El mono gawalt, que estaba masajeándose las sienes, alzó la cabeza hacia el kadaelfo y se encogió de hombros.

“Supongo que los demás se habrán quedado arriba.”

Paseé la mirada por el angosto corredor natural… Me quedé paralizada de pavor al ver dos esqueletos de saijits.

—El Laberinto —susurré, aterrada.

En ese momento, surgió una mano blanca de entre unas rocas.

—Shaedra…

—¡Drakvian! —exclamé, precipitándome hacia ella.

La encontré, tendida en el suelo, con las manos llenas de arañazos de color ceniza.

—Creo que me voy a desmayar —masculló, con los ojos dilatados.

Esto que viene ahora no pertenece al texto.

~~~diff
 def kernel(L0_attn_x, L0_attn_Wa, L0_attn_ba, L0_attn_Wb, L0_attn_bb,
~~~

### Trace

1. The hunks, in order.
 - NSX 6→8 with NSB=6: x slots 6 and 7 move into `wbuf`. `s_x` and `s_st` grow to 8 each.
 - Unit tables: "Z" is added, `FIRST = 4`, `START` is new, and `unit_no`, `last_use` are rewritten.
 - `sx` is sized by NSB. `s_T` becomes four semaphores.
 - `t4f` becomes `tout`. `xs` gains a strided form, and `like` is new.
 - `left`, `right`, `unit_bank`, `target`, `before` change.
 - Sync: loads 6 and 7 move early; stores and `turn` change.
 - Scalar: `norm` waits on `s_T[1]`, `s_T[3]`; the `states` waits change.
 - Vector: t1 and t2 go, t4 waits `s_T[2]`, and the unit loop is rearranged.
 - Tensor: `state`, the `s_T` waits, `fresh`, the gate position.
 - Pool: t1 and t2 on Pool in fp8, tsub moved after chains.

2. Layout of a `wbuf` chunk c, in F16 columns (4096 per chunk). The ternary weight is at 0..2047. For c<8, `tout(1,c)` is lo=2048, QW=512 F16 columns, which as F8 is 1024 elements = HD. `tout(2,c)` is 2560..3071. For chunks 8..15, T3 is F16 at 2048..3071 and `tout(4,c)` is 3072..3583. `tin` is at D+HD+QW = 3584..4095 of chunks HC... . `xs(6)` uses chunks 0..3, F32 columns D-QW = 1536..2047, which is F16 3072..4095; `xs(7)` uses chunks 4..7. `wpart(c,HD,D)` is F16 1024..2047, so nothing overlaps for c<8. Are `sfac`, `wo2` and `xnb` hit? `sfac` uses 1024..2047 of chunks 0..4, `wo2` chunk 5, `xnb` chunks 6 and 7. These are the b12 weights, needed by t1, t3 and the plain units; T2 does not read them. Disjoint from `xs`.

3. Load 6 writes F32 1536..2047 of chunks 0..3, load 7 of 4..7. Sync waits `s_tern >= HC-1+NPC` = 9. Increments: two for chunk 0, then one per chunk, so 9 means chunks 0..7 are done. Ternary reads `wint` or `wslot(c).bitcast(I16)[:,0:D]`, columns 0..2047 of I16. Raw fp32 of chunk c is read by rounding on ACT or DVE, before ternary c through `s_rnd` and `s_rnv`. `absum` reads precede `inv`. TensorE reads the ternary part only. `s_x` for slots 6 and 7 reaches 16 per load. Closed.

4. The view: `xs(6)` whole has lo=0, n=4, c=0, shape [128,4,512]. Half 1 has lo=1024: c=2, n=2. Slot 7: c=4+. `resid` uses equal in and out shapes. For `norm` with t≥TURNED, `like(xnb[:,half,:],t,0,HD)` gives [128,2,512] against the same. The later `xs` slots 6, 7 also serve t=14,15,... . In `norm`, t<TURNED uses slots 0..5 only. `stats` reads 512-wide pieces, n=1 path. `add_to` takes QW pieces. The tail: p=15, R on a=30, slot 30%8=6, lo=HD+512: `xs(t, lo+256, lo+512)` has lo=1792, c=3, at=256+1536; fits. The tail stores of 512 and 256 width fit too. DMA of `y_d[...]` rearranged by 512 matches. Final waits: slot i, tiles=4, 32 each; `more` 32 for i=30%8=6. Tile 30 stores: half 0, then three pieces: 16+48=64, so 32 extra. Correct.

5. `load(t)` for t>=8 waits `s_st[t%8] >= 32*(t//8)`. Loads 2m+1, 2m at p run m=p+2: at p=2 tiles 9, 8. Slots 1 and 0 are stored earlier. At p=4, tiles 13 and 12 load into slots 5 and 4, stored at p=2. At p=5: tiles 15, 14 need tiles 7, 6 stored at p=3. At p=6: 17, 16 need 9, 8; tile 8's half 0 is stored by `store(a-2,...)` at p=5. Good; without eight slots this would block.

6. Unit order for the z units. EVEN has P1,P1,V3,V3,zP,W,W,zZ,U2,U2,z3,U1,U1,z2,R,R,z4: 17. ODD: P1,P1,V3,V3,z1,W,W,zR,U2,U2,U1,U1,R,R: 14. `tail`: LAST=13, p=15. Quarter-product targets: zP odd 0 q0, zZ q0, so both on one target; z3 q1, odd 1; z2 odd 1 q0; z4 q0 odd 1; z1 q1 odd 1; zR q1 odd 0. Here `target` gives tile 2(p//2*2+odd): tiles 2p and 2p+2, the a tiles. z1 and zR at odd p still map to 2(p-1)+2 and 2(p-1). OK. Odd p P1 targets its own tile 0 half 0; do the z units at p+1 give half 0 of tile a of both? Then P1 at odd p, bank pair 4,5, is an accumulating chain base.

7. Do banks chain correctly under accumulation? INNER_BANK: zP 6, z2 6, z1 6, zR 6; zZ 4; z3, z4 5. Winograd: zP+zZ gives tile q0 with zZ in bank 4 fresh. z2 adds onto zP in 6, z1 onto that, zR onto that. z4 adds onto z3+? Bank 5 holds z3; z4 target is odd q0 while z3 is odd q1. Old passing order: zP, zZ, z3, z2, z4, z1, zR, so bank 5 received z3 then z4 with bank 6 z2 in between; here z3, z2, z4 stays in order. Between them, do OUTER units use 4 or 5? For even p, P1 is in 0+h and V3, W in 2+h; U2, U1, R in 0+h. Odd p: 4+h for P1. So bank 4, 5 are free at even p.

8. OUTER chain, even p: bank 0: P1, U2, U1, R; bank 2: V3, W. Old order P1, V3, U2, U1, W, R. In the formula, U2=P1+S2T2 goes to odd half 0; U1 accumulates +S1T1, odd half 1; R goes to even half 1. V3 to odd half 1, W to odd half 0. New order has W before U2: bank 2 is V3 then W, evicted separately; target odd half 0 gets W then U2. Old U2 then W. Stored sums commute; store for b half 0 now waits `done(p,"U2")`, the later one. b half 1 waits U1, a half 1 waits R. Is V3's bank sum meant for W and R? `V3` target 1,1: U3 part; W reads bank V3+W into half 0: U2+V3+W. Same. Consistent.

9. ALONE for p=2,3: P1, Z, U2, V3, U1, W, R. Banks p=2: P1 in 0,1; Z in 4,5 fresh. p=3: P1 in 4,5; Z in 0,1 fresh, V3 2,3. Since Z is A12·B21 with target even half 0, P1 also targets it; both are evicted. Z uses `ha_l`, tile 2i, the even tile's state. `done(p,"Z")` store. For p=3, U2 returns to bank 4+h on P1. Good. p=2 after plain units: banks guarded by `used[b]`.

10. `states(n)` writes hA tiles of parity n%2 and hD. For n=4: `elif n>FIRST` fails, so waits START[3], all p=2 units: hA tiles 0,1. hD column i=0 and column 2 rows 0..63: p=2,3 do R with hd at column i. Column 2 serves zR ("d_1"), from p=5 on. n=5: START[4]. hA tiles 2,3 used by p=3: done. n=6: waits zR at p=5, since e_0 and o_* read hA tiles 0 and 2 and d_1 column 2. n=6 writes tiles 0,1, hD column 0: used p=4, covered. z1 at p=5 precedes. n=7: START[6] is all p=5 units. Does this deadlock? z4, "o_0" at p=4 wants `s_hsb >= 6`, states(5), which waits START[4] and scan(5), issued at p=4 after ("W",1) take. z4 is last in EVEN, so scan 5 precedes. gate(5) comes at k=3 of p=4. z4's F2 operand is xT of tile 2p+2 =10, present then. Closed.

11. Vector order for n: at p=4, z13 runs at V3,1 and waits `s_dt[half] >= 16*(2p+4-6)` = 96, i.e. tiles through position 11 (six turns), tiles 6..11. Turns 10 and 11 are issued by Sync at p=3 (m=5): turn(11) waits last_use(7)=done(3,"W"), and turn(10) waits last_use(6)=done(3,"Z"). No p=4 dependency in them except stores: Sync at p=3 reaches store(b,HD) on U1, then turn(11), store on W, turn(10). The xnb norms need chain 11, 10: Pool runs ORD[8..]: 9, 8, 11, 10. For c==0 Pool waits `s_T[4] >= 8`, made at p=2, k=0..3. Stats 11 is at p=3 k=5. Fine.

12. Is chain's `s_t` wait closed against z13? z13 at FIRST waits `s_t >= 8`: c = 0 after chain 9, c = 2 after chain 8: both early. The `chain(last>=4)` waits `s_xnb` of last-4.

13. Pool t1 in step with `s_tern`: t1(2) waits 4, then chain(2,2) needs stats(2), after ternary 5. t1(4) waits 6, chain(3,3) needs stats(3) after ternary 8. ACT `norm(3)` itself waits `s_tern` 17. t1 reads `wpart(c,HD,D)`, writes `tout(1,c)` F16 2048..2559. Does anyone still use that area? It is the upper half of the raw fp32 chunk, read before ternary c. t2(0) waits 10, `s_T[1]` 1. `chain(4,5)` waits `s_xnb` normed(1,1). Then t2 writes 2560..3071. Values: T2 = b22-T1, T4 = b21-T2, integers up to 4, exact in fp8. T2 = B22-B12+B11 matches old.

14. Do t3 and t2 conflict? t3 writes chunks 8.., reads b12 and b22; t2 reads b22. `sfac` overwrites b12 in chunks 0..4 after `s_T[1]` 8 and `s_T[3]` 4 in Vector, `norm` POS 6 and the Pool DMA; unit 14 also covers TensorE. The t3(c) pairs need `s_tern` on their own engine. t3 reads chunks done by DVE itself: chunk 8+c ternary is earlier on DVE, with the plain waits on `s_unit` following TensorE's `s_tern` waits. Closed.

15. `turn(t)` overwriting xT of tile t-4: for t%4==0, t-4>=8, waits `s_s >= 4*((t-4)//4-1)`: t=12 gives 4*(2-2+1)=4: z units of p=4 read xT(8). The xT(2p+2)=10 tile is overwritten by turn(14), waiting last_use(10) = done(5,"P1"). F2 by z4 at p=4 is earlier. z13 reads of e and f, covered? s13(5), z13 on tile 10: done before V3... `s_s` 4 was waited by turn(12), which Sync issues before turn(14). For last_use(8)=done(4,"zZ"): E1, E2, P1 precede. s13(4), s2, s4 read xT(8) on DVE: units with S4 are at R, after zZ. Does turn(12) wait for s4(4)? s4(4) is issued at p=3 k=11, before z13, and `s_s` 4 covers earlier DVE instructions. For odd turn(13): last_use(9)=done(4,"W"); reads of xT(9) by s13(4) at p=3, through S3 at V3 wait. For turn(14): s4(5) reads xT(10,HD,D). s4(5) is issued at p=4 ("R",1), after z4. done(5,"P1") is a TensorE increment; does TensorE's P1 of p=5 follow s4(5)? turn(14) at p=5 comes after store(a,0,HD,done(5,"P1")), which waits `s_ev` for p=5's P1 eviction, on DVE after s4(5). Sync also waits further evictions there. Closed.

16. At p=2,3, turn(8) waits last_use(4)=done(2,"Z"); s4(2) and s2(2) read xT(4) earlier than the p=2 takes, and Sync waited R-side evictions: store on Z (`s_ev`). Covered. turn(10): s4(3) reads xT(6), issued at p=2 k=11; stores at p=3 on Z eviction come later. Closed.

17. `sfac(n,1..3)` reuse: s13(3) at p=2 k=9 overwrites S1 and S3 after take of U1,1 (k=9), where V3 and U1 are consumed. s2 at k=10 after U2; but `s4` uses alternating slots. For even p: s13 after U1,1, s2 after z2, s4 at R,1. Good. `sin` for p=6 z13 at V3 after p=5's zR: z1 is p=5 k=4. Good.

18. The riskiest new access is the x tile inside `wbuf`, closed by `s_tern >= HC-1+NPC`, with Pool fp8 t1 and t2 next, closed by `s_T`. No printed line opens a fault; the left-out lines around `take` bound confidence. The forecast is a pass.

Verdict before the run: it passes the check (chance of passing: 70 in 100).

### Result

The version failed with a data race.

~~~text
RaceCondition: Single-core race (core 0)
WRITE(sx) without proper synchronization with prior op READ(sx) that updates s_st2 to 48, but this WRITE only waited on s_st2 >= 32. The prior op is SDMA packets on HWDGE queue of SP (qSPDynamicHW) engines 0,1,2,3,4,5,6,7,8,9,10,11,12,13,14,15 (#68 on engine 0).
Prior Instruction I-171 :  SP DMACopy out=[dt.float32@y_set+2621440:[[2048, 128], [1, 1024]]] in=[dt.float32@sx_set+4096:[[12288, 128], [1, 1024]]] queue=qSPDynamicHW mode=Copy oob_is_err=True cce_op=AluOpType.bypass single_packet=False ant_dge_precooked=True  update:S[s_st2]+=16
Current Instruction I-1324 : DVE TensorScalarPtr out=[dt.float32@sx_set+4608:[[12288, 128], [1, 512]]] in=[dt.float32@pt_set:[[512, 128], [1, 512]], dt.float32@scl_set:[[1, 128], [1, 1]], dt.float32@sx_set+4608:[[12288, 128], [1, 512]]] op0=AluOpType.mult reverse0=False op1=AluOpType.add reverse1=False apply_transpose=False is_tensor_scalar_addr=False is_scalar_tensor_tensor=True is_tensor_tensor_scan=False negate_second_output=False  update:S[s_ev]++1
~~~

Cualquier saijit, en una caída así, habría muerto en el impacto. Pero Drakvian seguía viva… ¿Pero por cuánto tiempo?, me pregunté. Se me aceleró el corazón por el pánico. Le cogí la mano y la apreté con fuerza.

—No te desmayes —le dije—. Sé fuerte. Voy a salvarte.

Una leve presión de su mano me hizo entender que me había oído.

—Necesito… sangre.

Su voz sonaba débil. Demasiado débil.

“Hay que ir a cazar”, determinó Syu.

Sí, pero en el Laberinto, quienes cazaban eran las criaturas que ahí vivían, no los saijits perdidos que entraban aventureramente en él.

Cuando Spaw y Aryes tocaron el suelo, se precipitaron hacia mí, lívidos al entender lo que ocurría.

—Drakvian, no te mueras —alcancé a pronunciar, con los ojos anegados por las lágrimas.

—No —dijo Aryes—. No puede ser.

Sin embargo, el kadaelfo intentó sobreponerse: no podía desconcentrarse si quería conseguir otra vez el sortilegio. Estaba gastando muchísima energía, me di cuenta, viéndolo otra vez subir a por Lénisu.

Spaw se arrodilló junto a mí. Parecía también muy afectado.

—Y decir que empezaba a caerme bien la vampira —murmuró.

Me invadió de pronto una serie de recuerdos que me dejaron el corazón hecho pedazos. El viaje en los Extradios, las bromas de Drakvian, sus sonrisas, sus delirios… No podía morir, me repetí, acongojada. Entonces, con un esfuerzo del que no me creía capaz, me levanté y dije:

—Voy a por sangre.

Mis ojos, llenos de lágrimas, brillaban de un destello rojizo.